Repository files navigation

NECPlus

We present NEC+, the multivariate time series prediction model we detail in our paper, "An Extreme-Adaptive Time Series Prediction Model Based on Probability-Enhanced LSTM Neural Networks," which will be presented at AAAI 2023. Additionally, this GitHub repo contains the data that were used in this paper. If you make use of our code or data, please cite our paper.

@inproceedings{Li2022AAAI23,
    author = {Li, Yanhong and Xu, Jack and Anastasiu, David C.},
    title = {An Extreme-Adaptive Time Series Prediction Model Based on Probability-Enhanced LSTM Neural Networks},
    year = {2023},
    isbn = {978-1-57735-880-0},
    publisher = {AAAI Press},
    url = {https://doi.org/10.1609/aaai.v37i7.26045},
    doi = {10.1609/aaai.v37i7.26045},
    booktitle = {Proceedings of the Thirty-Seventh AAAI Conference on Artificial Intelligence and Thirty-Fifth Conference on Innovative Applications of Artificial Intelligence and Thirteenth Symposium on Educational Advances in Artificial Intelligence},
    articleno = {976},
    numpages = {8},
    series = {AAAI'23/IAAI'23/EAAI'23}
}

Preliminaries

Experiments were executed in an Anaconda 3 environment with Python 3.9.8. The following will create an Anaconda environment and install the requisite packages for the project.

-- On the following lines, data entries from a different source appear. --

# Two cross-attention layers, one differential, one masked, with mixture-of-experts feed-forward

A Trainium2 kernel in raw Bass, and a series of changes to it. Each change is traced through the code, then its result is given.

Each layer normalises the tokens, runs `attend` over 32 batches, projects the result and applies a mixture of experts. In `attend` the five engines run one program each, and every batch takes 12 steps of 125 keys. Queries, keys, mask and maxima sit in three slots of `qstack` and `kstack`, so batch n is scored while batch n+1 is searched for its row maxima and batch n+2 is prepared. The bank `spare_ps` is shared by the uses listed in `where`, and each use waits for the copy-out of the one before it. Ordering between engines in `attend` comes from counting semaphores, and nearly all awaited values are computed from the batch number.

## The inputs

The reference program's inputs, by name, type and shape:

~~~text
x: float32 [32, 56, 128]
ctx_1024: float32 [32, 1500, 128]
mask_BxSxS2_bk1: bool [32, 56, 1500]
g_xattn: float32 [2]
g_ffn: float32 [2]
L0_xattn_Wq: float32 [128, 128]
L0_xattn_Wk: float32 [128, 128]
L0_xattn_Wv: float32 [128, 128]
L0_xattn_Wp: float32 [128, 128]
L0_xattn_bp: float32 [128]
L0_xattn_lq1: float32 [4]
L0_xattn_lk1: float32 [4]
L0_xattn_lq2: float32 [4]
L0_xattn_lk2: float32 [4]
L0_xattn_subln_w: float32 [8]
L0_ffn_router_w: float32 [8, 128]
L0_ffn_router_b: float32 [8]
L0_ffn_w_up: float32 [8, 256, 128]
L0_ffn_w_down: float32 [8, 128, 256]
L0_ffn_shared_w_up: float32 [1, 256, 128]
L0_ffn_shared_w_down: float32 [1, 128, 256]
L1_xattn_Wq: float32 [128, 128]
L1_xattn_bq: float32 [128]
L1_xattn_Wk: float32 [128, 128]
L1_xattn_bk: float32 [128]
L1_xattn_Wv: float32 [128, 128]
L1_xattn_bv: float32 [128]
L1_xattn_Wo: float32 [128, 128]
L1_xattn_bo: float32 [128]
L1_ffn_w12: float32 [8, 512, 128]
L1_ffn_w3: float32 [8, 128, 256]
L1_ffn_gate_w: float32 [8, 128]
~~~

conda create --name necplus python=3.8.3
conda activate necplus
conda install pytorch==1.11.0 torchvision==0.12.0 cudatoolkit=10.2 -c pytorch
python -m pip install -r requirements.txt

Files organization

In the ./data directory, there are 9 reservoir sensor files (file names start with reservoir_stor*) and 3 rain sensor files (file names start with raingauge_byhour* ) datasets.

Training mode

The 3 Jupyter notebooks:

  1. "NEC_Classifier.ipynb"
  2. "NEC_Normal.ipynb"
  3. "NEC_Extreme.ipynb"

are used to train the C model, N model, and E model, respectively.

  1. Use "Val_test_set_gen.ipynb" to generate validation set and test set file samples. The script uses random sampling to generate a validation set and save it to a file in ./data named <sensor_id>_validation_timestamps_24avg.tsv and a test set file saved as ./data/<sensor_id>_test_timestamps_24avg.tsv. Before continuing, make sure the extreme events in the validation set follow a similar distribution to the rest of the data in your data set.

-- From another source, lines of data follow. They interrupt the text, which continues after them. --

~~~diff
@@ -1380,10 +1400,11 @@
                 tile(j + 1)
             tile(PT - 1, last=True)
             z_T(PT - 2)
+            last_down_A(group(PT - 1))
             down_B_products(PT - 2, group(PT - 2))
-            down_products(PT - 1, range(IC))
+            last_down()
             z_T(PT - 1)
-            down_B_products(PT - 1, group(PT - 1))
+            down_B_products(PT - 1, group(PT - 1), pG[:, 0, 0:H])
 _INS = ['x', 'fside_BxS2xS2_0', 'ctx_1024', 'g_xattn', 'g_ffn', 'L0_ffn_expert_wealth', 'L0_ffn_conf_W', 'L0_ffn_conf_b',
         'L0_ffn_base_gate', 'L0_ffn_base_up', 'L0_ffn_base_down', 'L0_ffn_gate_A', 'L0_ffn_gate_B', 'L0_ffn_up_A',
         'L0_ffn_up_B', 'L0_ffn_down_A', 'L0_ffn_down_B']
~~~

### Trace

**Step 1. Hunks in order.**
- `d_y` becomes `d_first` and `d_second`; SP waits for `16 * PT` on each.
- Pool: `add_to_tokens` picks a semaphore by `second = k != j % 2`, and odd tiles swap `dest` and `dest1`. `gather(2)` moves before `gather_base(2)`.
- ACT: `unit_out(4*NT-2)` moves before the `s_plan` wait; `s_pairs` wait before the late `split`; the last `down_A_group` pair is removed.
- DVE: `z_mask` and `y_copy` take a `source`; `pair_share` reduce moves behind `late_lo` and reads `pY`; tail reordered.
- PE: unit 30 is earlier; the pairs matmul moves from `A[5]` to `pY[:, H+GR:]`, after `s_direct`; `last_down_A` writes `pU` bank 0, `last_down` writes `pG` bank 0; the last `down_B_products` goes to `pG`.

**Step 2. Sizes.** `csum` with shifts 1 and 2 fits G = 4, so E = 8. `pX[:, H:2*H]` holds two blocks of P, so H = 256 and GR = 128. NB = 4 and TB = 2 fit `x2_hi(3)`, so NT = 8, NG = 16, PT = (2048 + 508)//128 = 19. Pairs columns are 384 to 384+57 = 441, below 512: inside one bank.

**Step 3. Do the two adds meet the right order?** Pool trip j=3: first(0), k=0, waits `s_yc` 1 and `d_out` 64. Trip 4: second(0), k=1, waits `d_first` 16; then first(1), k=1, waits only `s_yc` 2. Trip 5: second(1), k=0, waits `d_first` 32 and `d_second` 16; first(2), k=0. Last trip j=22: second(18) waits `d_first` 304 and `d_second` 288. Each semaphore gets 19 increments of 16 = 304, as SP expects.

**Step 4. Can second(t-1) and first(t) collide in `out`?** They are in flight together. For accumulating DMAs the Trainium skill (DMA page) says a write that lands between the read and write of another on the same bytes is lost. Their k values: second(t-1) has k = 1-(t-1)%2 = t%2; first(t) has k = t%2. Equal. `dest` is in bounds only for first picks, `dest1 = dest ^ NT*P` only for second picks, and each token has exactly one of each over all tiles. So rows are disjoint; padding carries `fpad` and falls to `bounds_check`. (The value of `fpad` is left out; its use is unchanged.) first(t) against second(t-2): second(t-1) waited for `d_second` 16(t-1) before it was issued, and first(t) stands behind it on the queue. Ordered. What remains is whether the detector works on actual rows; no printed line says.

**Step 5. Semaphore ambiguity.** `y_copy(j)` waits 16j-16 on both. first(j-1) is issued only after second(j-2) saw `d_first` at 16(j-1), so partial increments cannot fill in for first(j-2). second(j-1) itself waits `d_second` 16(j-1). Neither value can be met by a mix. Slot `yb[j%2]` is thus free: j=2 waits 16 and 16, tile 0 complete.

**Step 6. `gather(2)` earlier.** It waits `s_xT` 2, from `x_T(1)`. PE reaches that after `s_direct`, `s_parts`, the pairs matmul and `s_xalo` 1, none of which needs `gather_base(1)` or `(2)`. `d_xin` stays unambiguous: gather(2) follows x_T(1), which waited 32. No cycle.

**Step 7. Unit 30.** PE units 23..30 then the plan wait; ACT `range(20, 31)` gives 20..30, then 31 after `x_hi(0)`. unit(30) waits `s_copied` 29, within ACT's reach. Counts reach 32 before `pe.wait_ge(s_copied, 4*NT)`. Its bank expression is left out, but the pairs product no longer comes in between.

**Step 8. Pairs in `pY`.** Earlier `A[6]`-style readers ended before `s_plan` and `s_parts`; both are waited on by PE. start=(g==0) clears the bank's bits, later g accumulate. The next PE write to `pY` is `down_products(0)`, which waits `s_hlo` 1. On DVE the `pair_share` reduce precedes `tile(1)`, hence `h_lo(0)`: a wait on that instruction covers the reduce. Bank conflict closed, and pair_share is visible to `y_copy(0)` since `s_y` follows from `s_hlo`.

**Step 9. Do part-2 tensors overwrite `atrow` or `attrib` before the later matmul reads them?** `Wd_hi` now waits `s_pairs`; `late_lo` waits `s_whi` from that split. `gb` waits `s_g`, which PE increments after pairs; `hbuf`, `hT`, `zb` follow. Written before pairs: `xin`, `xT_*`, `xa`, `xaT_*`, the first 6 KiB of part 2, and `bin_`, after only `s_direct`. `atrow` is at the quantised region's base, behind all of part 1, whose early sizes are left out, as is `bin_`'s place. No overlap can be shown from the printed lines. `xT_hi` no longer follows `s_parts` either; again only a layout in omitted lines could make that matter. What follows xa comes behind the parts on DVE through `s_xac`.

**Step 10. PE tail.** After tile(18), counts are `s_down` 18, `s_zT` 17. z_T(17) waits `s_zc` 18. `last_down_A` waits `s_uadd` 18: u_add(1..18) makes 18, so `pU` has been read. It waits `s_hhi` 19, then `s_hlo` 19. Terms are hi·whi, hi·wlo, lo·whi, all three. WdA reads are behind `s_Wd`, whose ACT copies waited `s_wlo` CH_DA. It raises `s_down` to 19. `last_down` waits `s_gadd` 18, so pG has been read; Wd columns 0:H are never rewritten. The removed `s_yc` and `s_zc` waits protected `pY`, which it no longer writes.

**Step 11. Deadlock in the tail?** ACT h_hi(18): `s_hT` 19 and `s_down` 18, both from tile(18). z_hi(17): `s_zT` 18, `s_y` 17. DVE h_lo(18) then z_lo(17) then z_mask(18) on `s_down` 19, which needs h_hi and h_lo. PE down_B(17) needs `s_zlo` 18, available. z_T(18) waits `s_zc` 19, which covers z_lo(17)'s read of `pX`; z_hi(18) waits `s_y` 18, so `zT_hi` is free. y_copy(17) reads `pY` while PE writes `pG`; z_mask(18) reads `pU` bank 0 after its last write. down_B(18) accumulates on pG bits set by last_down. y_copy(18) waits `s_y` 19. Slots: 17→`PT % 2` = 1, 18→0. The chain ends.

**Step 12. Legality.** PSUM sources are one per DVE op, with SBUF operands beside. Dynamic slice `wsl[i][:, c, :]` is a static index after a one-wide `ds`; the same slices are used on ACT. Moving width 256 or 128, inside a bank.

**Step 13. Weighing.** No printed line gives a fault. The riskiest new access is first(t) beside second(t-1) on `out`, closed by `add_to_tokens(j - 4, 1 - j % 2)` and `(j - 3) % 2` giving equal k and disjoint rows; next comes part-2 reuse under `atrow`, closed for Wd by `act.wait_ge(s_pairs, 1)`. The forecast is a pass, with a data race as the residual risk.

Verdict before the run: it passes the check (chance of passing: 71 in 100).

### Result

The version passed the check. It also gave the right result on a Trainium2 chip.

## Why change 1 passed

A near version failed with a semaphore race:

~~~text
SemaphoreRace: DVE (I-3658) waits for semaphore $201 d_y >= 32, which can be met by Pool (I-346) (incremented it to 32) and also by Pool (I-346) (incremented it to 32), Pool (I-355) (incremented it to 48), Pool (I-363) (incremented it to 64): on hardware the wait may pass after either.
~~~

  2. Set parameters. "sensor_id" and \epsilon should be set consistently in the 3 Jupyter notebooks. The other parameters (described in the paper) can be assigned separately in the code.

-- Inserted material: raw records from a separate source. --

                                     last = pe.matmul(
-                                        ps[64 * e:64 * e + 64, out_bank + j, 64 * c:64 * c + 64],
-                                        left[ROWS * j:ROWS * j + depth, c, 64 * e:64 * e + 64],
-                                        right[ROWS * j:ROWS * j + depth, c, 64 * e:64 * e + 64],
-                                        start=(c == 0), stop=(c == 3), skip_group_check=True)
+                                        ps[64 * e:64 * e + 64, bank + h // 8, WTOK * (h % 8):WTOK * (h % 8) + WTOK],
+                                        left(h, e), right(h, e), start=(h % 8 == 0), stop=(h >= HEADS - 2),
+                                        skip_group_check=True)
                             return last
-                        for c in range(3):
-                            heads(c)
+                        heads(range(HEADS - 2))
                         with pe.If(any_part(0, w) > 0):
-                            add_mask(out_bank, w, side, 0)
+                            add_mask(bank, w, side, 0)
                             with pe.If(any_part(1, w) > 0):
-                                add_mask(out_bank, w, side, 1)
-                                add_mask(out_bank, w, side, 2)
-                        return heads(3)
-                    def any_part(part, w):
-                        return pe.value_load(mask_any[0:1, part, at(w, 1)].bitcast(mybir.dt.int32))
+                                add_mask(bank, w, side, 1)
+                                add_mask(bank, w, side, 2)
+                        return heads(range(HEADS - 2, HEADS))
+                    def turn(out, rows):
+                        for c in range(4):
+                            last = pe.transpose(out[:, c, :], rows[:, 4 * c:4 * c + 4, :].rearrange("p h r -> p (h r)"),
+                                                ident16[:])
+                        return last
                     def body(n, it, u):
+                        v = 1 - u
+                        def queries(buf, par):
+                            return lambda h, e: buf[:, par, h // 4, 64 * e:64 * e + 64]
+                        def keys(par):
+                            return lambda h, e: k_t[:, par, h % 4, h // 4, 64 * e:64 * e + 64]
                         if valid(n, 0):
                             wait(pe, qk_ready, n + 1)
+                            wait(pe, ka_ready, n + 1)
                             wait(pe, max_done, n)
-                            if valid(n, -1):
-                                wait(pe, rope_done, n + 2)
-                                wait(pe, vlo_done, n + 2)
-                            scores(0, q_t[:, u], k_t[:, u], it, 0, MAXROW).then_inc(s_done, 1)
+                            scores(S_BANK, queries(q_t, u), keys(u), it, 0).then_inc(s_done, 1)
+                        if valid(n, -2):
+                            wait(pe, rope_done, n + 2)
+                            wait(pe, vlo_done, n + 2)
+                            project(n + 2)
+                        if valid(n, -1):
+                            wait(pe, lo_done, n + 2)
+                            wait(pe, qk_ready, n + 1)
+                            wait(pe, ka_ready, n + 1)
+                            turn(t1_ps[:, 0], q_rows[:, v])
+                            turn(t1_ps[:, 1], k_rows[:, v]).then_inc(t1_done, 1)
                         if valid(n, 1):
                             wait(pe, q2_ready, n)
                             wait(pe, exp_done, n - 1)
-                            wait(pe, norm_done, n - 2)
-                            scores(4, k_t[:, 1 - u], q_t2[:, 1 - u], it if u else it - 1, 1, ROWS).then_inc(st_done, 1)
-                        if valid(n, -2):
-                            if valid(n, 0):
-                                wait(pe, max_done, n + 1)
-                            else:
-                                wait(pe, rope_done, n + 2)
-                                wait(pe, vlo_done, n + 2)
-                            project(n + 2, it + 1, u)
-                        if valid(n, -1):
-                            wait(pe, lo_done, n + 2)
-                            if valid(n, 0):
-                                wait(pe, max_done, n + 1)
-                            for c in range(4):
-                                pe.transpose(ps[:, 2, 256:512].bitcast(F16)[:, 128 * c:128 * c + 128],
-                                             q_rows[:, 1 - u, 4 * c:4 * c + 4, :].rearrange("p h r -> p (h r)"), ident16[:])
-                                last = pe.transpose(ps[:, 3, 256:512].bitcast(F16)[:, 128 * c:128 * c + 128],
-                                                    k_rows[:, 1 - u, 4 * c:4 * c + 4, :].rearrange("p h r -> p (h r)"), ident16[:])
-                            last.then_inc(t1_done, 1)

  3. Run the 3 Jupyter notebooks in any order or in parallel. After the training, the best models are saved in "./model" directory, and the forecasting results will be stored in the "./test" directory.

  4. Use "TestResult_Merging.ipynb" to combine the 3 parts in "./test" to generate the final prediction file.

Inference mode

This can be easily achieved by hiding the train_loop() code line in the 3 Jupyter Notebooks, once the model has been trained. The other steps are the same as during training since we still need to follow the same steps to preprocess the original data and get the GMM Indicators. Fortunately, this step only needs to be run one time. After that, "generate_test()" can be executed repeately with different test timestamps.